I discuss Salvation, love, and the Obamas here:
morethanaweekend.com
or continue reading below.
Salvation of the Black Family (?)
In the world of an Obama presidency, race relations in this country have never been more confusing. After the election, CNN conducted a poll asking both African Americans and European Americans if Martin Luther King's Dream has come true on January 19, 2009. The results, I believe, are astonishing. A full %69 of African Americans believe that his Dream has been fulfilled, compared to %46 of European Americans. Is anyone else shocked by this? Maybe I am just cynical. Or maybe I am scared that by declaring King's Dream fulfilled, whites will write off Obama's election as the end of racial turmoil, especially if blacks begin to believe that King's Dream has been fulfilled. Race still matters.
I've had the privilege to get a liberal arts education, and I'd like to think that I have encountered (and am still encountering) a vast array of American and foreign voices in my college experience, whether in literature, art, or film, or in person. I am currently in the middle of bell hooks'Salvation, a national bestseller about "black people and love." So far, it has been eye-opening. Now, I am not even going to pretend like this superficial taste of the African experience in America has "enlightened me" or whatever, but it has given me a sense of the immense decolonization that African Americans have had to undergo and are still undergoing. Does Obama's election mean that blacks are "decolonized?"
hooks writes about love in black families, and all of the obstacles of love, beginning with slavery and its effects to problems that face every American family like addiction (food, drugs, alcohol), materialism, and patriarchy. One or her main arguments--and something that really clicked for me--is our nation's treatment of the black single mother, and the treatment of single parents no matter what their race. She writes, "many of the men, black and nonblack, who have become important leaders in our society, men of wisdom, integrity, and right action, were raised by single mothers" (122). Immediately, Barack Obama comes to mind.
Barack Obama, in actuality was raised a great deal by his grandparents. And, of course, Obama's mother was white, and he spent most of his adolescence in Indonesia and Hawaii. Did Obama escape the cycles that many others of his generation did not? hooks writes (of her brother): "He wanted life to be easy. When it was not, he and the males of his generation looked for someone to blame.
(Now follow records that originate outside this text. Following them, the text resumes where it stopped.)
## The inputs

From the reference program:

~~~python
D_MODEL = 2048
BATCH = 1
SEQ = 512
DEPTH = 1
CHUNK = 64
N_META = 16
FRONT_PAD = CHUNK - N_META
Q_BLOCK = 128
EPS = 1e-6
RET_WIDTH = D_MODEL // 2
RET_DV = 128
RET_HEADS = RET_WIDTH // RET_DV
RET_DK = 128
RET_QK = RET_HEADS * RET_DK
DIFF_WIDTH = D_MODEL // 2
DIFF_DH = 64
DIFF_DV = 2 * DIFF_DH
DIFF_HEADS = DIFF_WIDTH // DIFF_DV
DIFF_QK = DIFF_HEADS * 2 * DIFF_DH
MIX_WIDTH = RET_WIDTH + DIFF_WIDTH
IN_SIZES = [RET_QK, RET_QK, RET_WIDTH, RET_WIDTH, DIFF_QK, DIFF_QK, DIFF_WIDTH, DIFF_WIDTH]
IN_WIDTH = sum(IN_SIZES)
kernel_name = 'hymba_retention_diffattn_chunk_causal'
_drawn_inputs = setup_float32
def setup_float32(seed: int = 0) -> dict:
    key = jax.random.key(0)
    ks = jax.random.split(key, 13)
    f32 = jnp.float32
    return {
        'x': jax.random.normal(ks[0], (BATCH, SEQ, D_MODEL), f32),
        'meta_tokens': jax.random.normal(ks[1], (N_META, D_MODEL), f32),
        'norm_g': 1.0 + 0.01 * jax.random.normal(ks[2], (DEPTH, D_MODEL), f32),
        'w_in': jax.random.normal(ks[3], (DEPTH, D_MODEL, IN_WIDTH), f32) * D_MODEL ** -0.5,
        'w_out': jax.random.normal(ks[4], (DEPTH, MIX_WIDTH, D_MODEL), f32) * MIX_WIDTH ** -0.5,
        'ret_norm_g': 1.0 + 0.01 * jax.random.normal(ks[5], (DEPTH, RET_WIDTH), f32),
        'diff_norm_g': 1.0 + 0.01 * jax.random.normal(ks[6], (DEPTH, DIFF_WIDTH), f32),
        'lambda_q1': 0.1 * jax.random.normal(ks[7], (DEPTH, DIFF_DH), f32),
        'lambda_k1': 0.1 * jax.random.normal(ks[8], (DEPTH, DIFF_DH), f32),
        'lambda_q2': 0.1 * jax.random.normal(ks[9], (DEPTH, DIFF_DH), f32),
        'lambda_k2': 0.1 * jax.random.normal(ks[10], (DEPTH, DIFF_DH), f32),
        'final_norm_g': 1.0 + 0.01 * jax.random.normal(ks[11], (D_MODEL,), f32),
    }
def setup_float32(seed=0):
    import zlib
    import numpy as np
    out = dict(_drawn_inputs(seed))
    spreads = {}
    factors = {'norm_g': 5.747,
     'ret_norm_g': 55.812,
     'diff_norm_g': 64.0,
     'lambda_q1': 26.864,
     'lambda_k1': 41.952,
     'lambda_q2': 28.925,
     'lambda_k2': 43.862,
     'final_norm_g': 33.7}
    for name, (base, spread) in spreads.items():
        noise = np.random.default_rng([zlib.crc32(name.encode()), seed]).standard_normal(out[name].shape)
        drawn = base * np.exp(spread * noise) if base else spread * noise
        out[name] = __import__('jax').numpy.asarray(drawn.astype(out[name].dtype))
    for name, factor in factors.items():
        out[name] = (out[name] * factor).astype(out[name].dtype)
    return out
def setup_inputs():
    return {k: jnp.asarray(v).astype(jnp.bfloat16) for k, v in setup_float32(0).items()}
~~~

Our father and the black men of his generation always knew white supremacy was the problem, not black women. When the younger generation of black males could not blame everything on white racism, they targeted black women" (135). hooks elaborates on the absence of explicit white racism that contributed to the "lovelessness" within some black families. She seems to argue that it is the patriarchal power dynamics between the black man and black woman that have led to both the stereotypes and realities of black American families.
Of course, every family has problems, and bell hooks spends a great deal of time affirming the amount of love that can be found between black mothers and their sons and daughters, and the love between father and children. She eloquently (and stereotype-breakingly) expands on the intense love between the African American single mother and her children. In the end, despite the feelings of hopelessness, love can be a beautiful thing.
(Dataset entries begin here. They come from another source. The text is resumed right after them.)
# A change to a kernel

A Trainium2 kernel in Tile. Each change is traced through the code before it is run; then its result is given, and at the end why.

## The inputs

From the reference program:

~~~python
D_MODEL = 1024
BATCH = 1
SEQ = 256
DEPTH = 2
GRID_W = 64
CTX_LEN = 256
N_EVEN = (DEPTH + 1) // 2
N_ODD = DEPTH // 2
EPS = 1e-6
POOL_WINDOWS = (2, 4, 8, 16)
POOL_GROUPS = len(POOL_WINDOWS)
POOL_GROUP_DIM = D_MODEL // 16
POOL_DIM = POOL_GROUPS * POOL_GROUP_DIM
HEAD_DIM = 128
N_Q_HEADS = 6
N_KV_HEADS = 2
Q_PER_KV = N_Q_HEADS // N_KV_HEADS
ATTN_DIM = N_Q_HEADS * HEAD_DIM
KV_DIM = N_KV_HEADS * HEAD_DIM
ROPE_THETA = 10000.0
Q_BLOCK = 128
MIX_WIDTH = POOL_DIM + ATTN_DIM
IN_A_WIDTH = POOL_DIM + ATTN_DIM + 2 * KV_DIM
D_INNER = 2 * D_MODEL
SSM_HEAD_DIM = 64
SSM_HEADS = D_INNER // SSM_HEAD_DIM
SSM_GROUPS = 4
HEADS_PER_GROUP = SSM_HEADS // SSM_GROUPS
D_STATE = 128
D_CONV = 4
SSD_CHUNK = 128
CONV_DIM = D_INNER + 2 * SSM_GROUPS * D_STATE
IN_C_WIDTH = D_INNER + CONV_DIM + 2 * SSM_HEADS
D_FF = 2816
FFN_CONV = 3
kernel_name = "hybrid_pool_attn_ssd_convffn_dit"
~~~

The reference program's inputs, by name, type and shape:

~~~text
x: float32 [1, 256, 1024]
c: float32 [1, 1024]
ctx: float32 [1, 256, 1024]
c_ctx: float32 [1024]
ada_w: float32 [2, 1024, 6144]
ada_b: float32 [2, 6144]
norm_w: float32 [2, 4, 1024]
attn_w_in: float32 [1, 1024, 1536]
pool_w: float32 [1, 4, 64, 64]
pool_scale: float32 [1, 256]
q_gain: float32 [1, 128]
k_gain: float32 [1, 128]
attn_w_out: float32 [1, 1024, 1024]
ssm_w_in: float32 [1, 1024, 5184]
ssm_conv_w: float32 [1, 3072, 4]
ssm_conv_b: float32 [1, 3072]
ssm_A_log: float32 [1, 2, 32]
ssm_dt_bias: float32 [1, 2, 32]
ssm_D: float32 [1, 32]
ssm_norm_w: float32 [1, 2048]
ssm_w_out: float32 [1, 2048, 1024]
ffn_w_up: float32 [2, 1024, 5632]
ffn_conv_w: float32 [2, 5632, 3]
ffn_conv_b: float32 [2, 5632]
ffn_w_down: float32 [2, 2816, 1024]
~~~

Speaking of love, I think that's why America is so head over heels for the Obamas. While, yes, it all reaffirms the nuclear family, the obvious love that fills the Obama family is so gushy and intense that it literally gives me that warm fuzzy feeling. My perceptions of the family paint Obama and Michelle as absolute equals. He is not the patriarch that hooks discusses, and it's clear that he fulfills his daughters emotional needs just as Michelle does. Michelle is also not one of the "black women [who:] raise their daughters and love their sons" (108). This family is full of love.
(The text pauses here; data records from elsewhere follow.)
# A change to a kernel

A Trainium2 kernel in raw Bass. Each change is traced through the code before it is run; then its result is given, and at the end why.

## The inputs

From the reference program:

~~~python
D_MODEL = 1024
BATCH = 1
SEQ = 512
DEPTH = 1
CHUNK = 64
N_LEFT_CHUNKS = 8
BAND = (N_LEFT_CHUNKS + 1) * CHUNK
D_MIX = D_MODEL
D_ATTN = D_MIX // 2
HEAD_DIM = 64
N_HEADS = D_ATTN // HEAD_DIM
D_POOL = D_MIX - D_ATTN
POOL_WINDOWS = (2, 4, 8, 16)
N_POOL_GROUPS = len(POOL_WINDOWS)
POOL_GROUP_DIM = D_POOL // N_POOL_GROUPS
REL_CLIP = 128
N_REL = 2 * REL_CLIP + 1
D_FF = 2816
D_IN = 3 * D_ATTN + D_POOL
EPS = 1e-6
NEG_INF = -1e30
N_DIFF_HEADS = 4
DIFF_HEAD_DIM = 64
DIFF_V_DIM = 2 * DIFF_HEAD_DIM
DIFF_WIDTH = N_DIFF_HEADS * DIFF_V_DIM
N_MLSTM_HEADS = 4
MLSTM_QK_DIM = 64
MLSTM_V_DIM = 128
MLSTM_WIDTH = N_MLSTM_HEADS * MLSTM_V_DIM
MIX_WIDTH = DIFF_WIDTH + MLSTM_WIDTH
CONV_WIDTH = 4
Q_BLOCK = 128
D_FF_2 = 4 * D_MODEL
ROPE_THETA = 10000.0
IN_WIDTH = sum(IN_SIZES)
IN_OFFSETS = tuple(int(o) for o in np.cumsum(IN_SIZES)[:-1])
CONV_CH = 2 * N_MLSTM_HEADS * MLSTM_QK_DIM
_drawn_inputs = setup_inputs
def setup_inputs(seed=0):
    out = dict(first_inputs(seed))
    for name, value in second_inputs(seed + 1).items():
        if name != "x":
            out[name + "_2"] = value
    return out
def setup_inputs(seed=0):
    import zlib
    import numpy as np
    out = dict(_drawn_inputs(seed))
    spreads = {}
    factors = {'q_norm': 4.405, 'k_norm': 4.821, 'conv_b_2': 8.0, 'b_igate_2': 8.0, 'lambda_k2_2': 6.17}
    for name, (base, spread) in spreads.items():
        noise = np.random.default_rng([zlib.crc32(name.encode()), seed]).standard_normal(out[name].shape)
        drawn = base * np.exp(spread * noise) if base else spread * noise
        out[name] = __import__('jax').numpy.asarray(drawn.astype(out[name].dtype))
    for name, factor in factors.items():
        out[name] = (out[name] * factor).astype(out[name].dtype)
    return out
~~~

Now, this isn't only refreshing because the Obamas are a positive portrayal of a (black) family, but also because of the youth and love they bring to the White House--feelings that have been absent for decades. And, while King's Dream may not be realized, I think bell hooks would agree with me that the Obamas have brought us one step closer. And so would the %80 of African Americans who admit that his election is a "dream come true."